Perhaps a better alternative would be to tweak down the number of threads we create instead.

We set 25 for every gear size. How about something like "10 threads per 1024MB" instead which would result in the following table:
Gear size: Memory: threads:
small 512MB 5
medium 1024MB 10
large 2048MB 20

Comment 3 Michal Fojtik 2013-10-22 11:20:53 UTC

Hi Rob,

Thanks a **lot** for this investigation.

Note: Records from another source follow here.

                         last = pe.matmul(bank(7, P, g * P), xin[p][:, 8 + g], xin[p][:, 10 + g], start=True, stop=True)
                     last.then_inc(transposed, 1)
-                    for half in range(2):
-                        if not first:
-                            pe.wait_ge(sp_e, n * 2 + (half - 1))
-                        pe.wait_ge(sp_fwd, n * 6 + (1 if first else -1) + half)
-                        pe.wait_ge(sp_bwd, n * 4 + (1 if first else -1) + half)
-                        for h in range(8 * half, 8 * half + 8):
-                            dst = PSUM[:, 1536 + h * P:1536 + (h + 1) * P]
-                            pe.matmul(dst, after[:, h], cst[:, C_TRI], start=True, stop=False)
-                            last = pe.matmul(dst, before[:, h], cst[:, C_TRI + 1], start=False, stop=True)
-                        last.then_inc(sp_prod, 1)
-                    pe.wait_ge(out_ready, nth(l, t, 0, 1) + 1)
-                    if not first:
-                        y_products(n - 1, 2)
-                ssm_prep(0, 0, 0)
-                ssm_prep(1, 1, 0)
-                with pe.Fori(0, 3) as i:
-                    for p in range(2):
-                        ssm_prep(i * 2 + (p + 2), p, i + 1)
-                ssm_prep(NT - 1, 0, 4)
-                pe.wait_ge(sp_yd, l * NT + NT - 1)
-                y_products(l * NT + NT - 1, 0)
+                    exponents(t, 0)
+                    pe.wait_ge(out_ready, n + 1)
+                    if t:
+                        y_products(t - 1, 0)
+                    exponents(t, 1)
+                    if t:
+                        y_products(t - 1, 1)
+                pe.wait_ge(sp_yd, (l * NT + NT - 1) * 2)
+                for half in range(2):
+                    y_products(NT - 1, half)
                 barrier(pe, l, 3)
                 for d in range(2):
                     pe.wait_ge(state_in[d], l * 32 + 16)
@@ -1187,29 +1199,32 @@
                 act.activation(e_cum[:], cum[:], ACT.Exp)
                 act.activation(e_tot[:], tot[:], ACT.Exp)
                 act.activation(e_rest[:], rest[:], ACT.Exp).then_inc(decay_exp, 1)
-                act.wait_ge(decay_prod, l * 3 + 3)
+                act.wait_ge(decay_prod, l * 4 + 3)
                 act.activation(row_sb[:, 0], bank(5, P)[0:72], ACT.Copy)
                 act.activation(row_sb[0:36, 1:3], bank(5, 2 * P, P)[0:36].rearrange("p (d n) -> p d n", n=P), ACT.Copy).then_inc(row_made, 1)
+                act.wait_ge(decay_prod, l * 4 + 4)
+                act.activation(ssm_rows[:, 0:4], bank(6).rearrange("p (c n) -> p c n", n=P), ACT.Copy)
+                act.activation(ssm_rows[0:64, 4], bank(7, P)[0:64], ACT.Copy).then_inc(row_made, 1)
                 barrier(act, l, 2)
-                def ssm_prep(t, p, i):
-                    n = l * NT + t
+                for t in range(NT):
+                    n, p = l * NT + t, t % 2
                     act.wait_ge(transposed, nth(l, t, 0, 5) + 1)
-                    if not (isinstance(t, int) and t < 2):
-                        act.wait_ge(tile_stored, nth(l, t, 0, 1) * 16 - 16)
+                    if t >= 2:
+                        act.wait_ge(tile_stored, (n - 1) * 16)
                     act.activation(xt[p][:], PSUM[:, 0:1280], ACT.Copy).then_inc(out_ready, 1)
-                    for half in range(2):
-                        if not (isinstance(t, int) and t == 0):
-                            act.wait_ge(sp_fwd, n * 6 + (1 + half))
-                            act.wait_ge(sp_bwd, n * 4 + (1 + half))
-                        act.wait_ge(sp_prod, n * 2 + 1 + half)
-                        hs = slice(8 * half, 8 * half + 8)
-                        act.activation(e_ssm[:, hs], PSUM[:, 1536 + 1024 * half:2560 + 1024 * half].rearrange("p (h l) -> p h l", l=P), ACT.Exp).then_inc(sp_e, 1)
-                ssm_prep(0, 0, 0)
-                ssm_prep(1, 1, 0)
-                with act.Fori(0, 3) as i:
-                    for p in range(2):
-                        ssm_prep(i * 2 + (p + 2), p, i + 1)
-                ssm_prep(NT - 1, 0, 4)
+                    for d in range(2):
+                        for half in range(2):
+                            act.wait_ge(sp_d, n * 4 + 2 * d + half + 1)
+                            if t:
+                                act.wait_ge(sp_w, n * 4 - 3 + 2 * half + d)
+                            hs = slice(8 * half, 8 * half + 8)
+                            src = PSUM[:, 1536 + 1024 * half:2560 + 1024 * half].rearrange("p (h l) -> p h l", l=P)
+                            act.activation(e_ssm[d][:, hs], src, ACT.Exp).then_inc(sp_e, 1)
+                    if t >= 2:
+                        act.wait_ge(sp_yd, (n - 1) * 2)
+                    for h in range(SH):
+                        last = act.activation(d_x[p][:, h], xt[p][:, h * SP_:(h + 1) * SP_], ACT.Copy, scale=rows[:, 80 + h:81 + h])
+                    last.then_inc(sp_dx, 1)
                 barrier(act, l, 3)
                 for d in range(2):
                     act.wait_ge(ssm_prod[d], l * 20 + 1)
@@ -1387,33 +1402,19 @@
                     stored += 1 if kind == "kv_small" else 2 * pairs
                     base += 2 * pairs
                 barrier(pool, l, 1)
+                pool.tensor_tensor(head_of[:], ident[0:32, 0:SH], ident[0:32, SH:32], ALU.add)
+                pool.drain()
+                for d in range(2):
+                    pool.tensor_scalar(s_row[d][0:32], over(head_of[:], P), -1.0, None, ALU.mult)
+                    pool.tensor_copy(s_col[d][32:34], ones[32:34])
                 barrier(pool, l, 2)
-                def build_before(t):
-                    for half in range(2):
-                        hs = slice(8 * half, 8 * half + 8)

Yeah, I agree that the better way would be to set the number of threads OR number of processes. I'll work on this today and make a PR.

Comment 4 Michal Fojtik 2013-10-22 11:31:24 UTC

The PR:

https://github.com/openshift/origin-server/pull/3951

Comment 5 openshift-github-bot 2013-10-22 19:51:25 UTC

Commit pushed to master at https://github.com/openshift/origin-server

https://github.com/openshift/origin-server/commit/3cfc6954453fad0952cf53910bc69ea8e0d7abb7
Bug 1020841 - Tune python cartridge by increasing number of threads instead of stack-size

Comment 6 chunchen 2013-10-23 05:47:07 UTC

It's fixed, verified on devenv_3932.